I think that Megan McArdle’s most recent post makes a valuable contribution to the discussion of the Supreme Court’s decision in the Hobby Lobby case:
I think a few things are going on here. The first is that while the religious right views religion as a fundamental, and indeed essential, part of the human experience, the secular left views it as something more like a hobby, so for them it’s as if a major administrative rule was struck down because it unduly burdened model-train enthusiasts. That emotional disconnect makes it hard for the two sides to even debate; the emotional tenor quickly spirals into hysteria as one side says “Sacred!” and the other side says, essentially, “Seriously? Model trains?” That shows in Justice Ruth Bader Ginsburg’s dissent, where it seems to me that she takes a very narrow view of what role religious groups play in the lives of believers and society as a whole.
The second, and probably more important, problem is that the long compromise worked out between the state and religious groups — do what you want within very broad limits, but don’t expect the state to promote it — is breaking down in the face of a shift in the way we view rights and the role of the government in public life.

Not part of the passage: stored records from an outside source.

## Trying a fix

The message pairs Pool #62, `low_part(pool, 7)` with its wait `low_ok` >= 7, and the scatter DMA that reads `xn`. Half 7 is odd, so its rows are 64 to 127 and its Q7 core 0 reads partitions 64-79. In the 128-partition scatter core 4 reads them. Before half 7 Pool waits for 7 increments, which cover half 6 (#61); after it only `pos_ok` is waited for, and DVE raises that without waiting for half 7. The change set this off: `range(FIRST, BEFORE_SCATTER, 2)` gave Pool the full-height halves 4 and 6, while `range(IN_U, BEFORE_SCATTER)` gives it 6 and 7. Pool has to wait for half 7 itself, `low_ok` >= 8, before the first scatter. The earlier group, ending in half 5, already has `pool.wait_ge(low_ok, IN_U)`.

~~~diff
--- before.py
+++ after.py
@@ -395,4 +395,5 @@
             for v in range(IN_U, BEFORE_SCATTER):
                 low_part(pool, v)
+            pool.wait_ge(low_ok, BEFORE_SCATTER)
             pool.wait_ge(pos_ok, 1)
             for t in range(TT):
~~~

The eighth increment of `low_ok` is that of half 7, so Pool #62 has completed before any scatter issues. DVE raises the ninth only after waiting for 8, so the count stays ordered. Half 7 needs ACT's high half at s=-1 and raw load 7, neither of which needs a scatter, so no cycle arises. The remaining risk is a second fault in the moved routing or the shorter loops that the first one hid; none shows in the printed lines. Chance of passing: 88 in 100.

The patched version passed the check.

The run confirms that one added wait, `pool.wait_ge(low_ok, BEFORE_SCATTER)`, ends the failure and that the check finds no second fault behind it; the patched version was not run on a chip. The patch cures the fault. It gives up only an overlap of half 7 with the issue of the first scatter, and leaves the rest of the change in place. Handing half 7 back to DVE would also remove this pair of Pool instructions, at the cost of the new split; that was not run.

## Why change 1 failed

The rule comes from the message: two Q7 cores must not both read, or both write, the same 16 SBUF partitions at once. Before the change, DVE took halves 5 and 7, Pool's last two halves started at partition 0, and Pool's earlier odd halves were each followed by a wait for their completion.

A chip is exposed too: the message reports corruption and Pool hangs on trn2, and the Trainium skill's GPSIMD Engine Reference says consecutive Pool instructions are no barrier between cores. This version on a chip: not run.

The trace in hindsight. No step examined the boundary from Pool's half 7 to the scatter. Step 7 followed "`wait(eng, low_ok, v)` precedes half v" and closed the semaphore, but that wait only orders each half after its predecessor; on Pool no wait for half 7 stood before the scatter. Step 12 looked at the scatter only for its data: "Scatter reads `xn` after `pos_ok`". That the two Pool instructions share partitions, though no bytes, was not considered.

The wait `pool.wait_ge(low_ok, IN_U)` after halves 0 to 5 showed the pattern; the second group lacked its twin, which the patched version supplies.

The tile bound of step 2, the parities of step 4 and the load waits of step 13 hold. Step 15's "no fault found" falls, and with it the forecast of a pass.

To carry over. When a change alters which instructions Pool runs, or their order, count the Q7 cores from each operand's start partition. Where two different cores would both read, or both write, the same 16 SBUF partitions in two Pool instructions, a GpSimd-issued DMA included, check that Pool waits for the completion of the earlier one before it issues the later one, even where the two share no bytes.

I recommend you read the whole thing.
I think that Ms. McArdle’s explanation is incorrect and that, as I’ve suggested in the past, there’s a more basic disagreement about the nature of law. For some rights and laws are strictly instrumental. When they don’t further the preferred policy they are to be set aside.
In my view our system is one of principles and processes; in the contrary view it’s one of policies and coercion. When you disregard precedent and blackletter law to further your preferred policies, “you can’t make an omelet without breaking eggs” becomes the whole of the law.